24.Development and Change of Communities and Ecosystems; p. 31-20; easy; ans: F

A windstorm can cause a “gap” but a prairie dog cannot.

25.Development and Change of Communities and Ecosystems; p. 31-21; easy; ans: F

Efforts to prevent forest fires in California resulted in enhanced growth of sugar pines.

26.Development and Change of Communities and Ecosystems; p. 31-22; easy; ans: T

“Restoration” ecology refers to efforts by humans to reestablish natural communities.

Essay Questions

1.Ecosystem Energetics–Trophic Levels; pp. 31-3—31-4; easy

Name the trophic levels present in most ecosystems and describe the types of organisms present at each level. How do primary producers relate to these trophic levels?

2.Ecosystem Energetics–Trophic Levels; p. 31-4; moderate

Explain why a) there are so few links in a food chain and b) the largest land animals are herbivores.

3.Ecosystem Energetics–Trophic Levels; p. 31-6; difficult

Explain what is meant by pyramids of energy, biomass, and numbers. Under what circumstances are these pyramids upright and under what circumstances are they inverted?

4.Ecosystem Energetics–Trophic Levels; p. 31-7; moderate

Discuss the efforts by humans to develop renewable sources of energy from plants.

5.Nutrient and Material Cycling; pp. 31-9—31-10; moderate

Explain how the experiments at Hubbard Brook forest provided information about the retention of nutrients in ecosystems.

6.Interactions between Organisms–Beyond Trophic Relationships; p. 31-11; moderate

Use the experimental data from studies of Lemna species to explain the principle of competitive exclusion.

7.Interactions between Organisms–Beyond Trophic Relationships; p. 31-14; moderate

Describe the interactions between ants and acacia trees. What evidence supports the hypothesis that this is an example of mutualism?

8.Interactions between Organisms–Beyond Trophic Relationships; pp. 31-16–31-17; moderate

Explain the difference between the cooperative and competitive models used to view ecosystems.

9.Development and Change of Communities and Ecosystems; pp. 31-17; moderate

In what sense is the term “climax community” a misnomer?

10.Development and Change of Communities and Ecosystems; pp. 31-17–31-19; moderate

How does secondary succession differ from primary succession? Give three examples of secondary succession from your own experience.

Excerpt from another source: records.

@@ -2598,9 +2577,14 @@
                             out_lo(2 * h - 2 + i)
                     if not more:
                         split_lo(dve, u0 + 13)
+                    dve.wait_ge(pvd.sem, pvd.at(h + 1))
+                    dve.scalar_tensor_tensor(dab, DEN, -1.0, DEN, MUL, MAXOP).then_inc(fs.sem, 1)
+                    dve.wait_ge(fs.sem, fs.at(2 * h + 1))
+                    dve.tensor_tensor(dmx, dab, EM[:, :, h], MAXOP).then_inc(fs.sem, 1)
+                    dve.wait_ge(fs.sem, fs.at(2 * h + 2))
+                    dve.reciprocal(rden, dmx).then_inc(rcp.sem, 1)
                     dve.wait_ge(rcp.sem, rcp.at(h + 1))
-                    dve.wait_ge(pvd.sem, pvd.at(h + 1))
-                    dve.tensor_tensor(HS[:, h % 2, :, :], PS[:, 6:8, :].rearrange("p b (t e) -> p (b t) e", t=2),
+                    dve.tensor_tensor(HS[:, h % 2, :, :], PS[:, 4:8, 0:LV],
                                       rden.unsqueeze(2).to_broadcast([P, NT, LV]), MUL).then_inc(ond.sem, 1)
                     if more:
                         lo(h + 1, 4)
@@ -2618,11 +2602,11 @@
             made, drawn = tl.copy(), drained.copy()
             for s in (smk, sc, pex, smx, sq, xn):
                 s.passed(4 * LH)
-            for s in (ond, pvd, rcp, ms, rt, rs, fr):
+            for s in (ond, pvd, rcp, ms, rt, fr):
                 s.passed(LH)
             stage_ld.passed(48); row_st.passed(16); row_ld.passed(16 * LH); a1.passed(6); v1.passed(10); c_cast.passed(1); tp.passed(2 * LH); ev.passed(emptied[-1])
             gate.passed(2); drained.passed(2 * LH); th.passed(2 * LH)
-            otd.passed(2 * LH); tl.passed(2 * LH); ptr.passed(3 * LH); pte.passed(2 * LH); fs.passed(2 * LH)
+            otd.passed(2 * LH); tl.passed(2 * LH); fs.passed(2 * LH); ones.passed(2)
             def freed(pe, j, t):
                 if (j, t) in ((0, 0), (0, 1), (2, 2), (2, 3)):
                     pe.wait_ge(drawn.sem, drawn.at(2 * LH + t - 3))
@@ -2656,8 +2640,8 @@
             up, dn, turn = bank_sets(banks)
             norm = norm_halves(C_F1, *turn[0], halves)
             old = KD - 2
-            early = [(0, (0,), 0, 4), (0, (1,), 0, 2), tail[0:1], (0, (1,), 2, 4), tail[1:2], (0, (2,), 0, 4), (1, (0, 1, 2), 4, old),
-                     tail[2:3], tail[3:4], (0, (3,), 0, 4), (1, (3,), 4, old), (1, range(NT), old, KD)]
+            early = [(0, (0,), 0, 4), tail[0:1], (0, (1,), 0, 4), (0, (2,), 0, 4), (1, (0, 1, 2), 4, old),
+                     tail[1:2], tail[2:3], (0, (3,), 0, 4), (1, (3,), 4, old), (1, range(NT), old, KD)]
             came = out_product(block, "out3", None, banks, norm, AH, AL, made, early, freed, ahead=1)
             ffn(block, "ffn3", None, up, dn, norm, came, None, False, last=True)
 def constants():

11.Development and Change of Communities and Ecosystems; pp. 31-18–31-19; moderate

Discuss the speed and stages of succession following a volcanic eruption, using Krakatau or Mount St. Helens as an example.

12.Development and Change of Communities and Ecosystems; pp. 31-20–31-21; moderate

Discuss the roles of gaps in succession and the maintenance of species diversity.

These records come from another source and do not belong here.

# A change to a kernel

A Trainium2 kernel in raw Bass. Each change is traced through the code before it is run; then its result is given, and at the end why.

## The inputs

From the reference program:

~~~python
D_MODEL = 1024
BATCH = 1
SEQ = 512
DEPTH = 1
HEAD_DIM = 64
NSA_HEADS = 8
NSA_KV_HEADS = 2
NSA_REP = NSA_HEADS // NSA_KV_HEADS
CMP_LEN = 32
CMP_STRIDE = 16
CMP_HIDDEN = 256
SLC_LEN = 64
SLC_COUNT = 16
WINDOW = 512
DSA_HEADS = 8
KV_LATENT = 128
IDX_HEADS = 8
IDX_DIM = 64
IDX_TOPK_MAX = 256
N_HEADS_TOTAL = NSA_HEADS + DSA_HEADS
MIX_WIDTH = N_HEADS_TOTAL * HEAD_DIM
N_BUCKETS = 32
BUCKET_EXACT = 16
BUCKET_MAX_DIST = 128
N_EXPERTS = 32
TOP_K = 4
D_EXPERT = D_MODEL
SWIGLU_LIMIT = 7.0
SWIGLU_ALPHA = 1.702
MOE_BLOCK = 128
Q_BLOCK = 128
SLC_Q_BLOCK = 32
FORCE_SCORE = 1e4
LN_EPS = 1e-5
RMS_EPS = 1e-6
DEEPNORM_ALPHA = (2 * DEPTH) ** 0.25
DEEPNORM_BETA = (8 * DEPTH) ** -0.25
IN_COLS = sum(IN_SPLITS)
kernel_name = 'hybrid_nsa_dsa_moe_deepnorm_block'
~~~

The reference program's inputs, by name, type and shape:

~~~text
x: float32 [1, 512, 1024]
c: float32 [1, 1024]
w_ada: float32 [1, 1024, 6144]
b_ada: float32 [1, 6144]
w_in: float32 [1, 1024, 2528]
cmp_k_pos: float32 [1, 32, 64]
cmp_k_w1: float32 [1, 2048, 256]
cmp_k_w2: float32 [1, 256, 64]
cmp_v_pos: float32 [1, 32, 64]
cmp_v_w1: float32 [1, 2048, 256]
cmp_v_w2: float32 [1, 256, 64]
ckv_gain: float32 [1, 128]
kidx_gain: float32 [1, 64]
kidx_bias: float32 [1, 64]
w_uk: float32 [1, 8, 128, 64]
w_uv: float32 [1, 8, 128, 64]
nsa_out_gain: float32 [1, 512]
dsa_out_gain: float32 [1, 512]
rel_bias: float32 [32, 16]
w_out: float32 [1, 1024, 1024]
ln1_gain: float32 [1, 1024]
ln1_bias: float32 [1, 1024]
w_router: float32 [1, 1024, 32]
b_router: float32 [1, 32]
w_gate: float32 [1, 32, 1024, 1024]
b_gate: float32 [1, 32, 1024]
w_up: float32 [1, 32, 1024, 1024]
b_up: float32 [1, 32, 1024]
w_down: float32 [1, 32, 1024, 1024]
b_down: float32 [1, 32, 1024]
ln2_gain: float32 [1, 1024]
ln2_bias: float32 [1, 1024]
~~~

13.Development and Change of Communities and Ecosystems; pp. 31-21–31-22; moderate

Are forest fires always detrimental to ecosystems? Give reasons to support your answer.

14.Development and Change of Communities and Ecosystems; p. 31-22; moderate

Describe the attempts to restore prairie communities by restoration ecologists.